Defendant was convicted in 1994 upon his plea of guilty of the crime of sodomy in the first degree resulting from his sexual contact, including two acts of oral intercourse and one act of anal intercourse, with a three-year-old boy. At least one of these acts was witnessed by the victim's six-year-old brother. In preparation for his release on parole in August 2002, defendant was evaluated by the Board of Examiners of Sex Offenders (hereinafter Board) to determine his risk level classification pursuant to the Sex Offender Registration Act (see Correction Law art 6-C). Having scored 100 points on the risk assessment index, he was presumptively classified as a risk level II sex offender. Given the circumstances presented by defendant's case history, however, the Board recommended that his risk designation be raised to level III. After considering the case summary submitted by the Board containing the details of defendant's prior criminal and psychological history and following a determination proceeding, County Court increased defendant's risk level assessment score to 110 points and accepted the Board's recommendation that defendant be designated a risk level III sex offender.
Defendant appeals, contending that he failed to receive adequate notice of the Board's intention to seek an upward departure from the presumptive risk level, in violation of Correction Law § 168-d (3). This assertion is not supported by the record, which discloses that defendant was first placed on notice of the Board's intention to seek a level III designation in the "departure" section of the form submitted by the Board to County Court on or about May 22, 2002, over a month before the determinative hearing held June 28, 2002, giving defendant considerably more than the 15 days' notice required by statute.
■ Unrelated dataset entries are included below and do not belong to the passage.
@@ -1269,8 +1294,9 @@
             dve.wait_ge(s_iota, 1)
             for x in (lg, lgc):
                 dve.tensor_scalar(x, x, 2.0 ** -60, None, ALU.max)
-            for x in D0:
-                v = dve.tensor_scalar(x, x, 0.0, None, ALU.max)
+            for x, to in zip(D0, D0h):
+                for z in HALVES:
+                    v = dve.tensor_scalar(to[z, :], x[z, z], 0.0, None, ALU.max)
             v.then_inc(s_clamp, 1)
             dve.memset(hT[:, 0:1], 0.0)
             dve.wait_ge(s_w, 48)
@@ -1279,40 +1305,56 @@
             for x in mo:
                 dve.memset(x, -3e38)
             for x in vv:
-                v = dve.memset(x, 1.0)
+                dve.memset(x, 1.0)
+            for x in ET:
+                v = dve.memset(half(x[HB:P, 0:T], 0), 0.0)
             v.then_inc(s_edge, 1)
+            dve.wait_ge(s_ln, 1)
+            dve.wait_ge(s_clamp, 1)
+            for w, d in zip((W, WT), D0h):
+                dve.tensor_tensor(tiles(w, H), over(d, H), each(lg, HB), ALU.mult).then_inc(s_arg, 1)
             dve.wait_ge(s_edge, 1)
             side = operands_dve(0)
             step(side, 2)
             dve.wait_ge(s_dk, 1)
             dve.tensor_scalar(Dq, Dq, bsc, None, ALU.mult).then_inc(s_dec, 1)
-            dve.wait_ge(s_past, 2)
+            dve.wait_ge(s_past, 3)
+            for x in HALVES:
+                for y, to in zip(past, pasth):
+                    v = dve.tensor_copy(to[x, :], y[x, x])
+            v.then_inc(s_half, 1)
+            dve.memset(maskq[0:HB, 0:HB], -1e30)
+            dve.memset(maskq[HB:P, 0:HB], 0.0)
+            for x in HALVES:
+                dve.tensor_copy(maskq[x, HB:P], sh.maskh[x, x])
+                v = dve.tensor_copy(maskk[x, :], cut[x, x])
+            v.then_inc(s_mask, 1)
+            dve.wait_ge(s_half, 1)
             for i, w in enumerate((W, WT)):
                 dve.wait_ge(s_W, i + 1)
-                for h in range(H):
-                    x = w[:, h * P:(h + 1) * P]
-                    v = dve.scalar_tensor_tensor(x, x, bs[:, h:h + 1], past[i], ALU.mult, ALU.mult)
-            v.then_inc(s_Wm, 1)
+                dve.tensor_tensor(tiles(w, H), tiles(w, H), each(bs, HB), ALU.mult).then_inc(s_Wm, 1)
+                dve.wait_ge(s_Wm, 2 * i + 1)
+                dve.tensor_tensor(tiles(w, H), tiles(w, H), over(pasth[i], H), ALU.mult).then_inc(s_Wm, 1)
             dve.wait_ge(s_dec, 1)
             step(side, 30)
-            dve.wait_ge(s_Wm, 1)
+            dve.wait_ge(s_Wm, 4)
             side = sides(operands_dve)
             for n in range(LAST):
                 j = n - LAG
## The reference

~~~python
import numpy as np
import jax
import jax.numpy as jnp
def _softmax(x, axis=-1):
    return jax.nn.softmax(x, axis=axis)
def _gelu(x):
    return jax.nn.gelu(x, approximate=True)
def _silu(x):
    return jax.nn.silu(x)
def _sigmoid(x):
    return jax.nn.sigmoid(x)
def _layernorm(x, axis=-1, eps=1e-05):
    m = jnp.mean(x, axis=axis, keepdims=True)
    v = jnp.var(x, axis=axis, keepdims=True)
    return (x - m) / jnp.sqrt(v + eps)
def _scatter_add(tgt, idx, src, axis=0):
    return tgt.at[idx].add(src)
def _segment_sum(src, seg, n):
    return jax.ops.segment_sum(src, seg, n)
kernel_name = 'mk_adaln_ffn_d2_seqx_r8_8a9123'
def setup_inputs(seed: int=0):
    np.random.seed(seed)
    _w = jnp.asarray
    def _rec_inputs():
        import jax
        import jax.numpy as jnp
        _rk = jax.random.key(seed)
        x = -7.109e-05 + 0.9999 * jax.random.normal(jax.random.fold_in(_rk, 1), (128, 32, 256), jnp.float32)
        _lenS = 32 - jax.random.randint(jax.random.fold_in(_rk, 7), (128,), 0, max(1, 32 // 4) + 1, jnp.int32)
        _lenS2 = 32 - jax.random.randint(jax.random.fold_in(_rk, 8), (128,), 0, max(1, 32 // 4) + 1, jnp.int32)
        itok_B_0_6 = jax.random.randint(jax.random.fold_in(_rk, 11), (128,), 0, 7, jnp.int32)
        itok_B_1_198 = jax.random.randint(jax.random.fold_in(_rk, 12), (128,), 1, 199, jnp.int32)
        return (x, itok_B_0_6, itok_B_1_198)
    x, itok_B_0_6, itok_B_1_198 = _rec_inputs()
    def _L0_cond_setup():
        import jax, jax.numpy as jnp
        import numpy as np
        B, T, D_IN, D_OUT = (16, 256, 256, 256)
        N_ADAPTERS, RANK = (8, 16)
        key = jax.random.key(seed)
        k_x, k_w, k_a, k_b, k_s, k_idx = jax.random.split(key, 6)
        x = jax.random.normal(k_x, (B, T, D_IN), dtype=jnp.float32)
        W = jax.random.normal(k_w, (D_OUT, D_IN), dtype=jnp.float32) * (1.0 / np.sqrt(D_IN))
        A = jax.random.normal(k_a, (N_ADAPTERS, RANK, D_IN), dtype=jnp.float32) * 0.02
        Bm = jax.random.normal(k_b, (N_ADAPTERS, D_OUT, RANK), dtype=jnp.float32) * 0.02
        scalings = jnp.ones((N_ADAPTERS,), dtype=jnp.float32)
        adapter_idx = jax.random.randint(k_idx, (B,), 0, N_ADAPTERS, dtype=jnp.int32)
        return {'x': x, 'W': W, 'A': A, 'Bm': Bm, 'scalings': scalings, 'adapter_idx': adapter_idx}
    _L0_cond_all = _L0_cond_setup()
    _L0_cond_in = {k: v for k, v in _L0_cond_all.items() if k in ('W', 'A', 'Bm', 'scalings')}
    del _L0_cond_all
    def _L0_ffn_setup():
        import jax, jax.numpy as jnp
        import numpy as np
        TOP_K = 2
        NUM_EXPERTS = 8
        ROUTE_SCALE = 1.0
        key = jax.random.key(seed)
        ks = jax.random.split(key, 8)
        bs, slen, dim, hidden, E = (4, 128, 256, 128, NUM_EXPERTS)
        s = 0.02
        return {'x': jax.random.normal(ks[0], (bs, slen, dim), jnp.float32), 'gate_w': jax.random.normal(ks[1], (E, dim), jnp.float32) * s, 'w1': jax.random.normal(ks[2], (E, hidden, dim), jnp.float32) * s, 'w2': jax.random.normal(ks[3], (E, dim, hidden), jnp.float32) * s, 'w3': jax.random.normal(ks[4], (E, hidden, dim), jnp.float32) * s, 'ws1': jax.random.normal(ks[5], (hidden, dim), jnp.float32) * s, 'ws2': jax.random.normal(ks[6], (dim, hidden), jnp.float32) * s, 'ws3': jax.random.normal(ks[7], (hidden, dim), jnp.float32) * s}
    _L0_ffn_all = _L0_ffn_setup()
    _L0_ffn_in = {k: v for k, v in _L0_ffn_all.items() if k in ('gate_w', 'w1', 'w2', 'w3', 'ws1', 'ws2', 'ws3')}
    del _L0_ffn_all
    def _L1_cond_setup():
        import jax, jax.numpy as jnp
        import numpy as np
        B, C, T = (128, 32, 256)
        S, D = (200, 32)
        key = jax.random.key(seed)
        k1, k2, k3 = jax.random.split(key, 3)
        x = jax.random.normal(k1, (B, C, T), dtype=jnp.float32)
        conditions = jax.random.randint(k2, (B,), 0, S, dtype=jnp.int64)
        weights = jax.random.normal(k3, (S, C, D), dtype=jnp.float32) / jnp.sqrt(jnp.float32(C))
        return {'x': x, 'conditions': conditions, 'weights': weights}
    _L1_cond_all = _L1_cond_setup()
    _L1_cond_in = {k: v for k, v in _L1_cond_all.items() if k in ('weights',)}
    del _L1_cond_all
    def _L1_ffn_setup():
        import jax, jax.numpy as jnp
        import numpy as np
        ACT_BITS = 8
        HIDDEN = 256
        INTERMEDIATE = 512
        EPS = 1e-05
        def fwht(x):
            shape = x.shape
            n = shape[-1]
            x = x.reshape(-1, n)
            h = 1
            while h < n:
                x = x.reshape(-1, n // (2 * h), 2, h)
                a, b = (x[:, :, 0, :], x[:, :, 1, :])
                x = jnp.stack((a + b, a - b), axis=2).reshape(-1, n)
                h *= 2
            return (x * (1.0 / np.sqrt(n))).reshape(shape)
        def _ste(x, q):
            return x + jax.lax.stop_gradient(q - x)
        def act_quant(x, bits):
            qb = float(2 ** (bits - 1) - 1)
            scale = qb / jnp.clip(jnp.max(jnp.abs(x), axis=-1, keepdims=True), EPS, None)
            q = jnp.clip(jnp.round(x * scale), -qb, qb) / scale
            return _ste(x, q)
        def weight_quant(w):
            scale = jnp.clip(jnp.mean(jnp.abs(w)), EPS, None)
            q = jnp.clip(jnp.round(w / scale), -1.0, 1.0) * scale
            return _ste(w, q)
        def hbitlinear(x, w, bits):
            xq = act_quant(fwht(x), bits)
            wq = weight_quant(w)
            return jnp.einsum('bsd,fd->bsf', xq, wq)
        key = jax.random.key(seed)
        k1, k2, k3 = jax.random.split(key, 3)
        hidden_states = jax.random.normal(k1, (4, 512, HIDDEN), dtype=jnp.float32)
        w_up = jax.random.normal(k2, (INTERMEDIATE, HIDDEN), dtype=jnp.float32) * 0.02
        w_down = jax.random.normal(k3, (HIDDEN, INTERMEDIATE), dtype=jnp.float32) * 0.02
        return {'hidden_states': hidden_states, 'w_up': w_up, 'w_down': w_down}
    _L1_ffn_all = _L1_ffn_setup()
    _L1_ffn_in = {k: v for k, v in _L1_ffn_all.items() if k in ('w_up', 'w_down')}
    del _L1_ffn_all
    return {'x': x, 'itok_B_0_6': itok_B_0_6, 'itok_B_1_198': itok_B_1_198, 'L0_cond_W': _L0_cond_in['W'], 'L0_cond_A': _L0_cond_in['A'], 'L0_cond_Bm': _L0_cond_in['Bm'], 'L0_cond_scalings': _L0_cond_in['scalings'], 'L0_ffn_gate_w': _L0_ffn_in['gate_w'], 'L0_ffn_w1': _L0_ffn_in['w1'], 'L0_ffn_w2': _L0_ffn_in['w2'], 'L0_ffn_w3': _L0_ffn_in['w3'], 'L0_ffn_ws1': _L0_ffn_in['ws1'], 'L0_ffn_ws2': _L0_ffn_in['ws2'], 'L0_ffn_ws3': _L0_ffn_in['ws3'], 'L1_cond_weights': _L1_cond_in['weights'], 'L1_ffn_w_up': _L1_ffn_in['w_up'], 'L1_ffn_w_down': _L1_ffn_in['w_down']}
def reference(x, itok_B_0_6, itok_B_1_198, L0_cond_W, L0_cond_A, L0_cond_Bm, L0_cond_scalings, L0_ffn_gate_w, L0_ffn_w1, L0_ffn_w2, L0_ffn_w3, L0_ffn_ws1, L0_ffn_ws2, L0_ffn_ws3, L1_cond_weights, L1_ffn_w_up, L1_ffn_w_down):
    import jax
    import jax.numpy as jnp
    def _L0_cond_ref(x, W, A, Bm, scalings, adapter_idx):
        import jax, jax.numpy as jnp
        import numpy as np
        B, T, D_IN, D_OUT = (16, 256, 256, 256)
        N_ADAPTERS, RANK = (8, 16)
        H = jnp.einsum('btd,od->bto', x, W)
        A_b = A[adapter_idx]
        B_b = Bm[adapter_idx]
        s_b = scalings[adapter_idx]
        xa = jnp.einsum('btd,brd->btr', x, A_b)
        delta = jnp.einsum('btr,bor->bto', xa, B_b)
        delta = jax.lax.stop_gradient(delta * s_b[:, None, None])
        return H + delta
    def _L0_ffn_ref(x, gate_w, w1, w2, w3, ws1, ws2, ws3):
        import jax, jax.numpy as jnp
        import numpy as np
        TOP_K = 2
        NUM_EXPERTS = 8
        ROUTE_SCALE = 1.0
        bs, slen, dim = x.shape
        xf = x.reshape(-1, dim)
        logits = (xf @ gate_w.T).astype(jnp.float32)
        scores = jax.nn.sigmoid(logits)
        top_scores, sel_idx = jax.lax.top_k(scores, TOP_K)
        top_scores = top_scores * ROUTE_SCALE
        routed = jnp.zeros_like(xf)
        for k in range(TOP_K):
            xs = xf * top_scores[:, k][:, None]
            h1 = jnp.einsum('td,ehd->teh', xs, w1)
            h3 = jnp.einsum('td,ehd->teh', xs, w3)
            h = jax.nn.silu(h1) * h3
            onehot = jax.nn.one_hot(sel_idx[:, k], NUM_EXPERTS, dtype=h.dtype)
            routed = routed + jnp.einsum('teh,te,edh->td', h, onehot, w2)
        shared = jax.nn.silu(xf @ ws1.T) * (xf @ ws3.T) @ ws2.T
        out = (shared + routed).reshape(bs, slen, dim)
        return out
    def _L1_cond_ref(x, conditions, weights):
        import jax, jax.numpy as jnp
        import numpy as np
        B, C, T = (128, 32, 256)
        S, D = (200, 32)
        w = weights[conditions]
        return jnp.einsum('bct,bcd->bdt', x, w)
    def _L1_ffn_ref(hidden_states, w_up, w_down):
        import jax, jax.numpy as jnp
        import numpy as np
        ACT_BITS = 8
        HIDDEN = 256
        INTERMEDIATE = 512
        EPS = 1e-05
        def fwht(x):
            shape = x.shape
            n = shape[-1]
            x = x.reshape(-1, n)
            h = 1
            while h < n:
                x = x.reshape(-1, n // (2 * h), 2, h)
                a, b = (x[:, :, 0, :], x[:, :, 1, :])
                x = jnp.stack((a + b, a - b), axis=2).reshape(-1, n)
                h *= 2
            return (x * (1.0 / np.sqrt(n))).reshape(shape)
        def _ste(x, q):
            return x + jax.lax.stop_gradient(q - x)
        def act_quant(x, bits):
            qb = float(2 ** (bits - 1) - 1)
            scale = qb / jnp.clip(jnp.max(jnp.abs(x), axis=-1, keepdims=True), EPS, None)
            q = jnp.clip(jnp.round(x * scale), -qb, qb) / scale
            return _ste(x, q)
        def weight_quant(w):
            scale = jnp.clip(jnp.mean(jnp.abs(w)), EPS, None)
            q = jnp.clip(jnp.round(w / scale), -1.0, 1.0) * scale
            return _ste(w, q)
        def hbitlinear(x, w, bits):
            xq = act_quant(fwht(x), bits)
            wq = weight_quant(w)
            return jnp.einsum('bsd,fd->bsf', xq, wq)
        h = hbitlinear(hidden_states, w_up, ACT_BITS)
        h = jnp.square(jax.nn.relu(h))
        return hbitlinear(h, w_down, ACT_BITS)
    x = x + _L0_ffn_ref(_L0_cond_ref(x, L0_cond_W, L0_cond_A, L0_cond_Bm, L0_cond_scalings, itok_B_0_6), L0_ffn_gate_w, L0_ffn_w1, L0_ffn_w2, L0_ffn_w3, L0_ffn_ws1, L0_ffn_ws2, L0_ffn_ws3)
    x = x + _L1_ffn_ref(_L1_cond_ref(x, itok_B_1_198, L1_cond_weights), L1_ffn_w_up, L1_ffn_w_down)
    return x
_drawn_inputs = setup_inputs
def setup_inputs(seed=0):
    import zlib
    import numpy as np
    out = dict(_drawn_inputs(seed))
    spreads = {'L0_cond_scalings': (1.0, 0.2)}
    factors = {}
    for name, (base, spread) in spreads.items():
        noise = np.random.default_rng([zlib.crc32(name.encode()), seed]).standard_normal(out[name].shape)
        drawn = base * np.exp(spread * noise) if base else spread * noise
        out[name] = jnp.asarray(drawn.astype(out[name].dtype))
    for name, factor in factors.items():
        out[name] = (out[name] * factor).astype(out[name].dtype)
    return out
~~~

We find, in addition, that County Court properly exercised its discretion by elevating defendant's score by 10 points, increasing his sex offender risk status to level III (see People v Roland, 292 AD2d 271, 272 [2002], lv denied 98 NY2d 614 [2002]). Given the three-year-old victim's complaint of pain and obvious "physical helplessness" against the sexual assault of an adult male, together with the undisputed facts contained in defendant's case summary demonstrating that defendant has a lengthy history of mental health issues and emotional problems, the record provides sufficient evidentiary support for the enhancement of his risk classification to level III (see People v Dorato, 291 AD2d 580 [2002]). The remaining arguments raised by defendant have been examined and found to be without merit.
Spain, J.P., Mugglin, Lahtinen and Kane, JJ., concur. Ordered that the judgment is affirmed, without costs.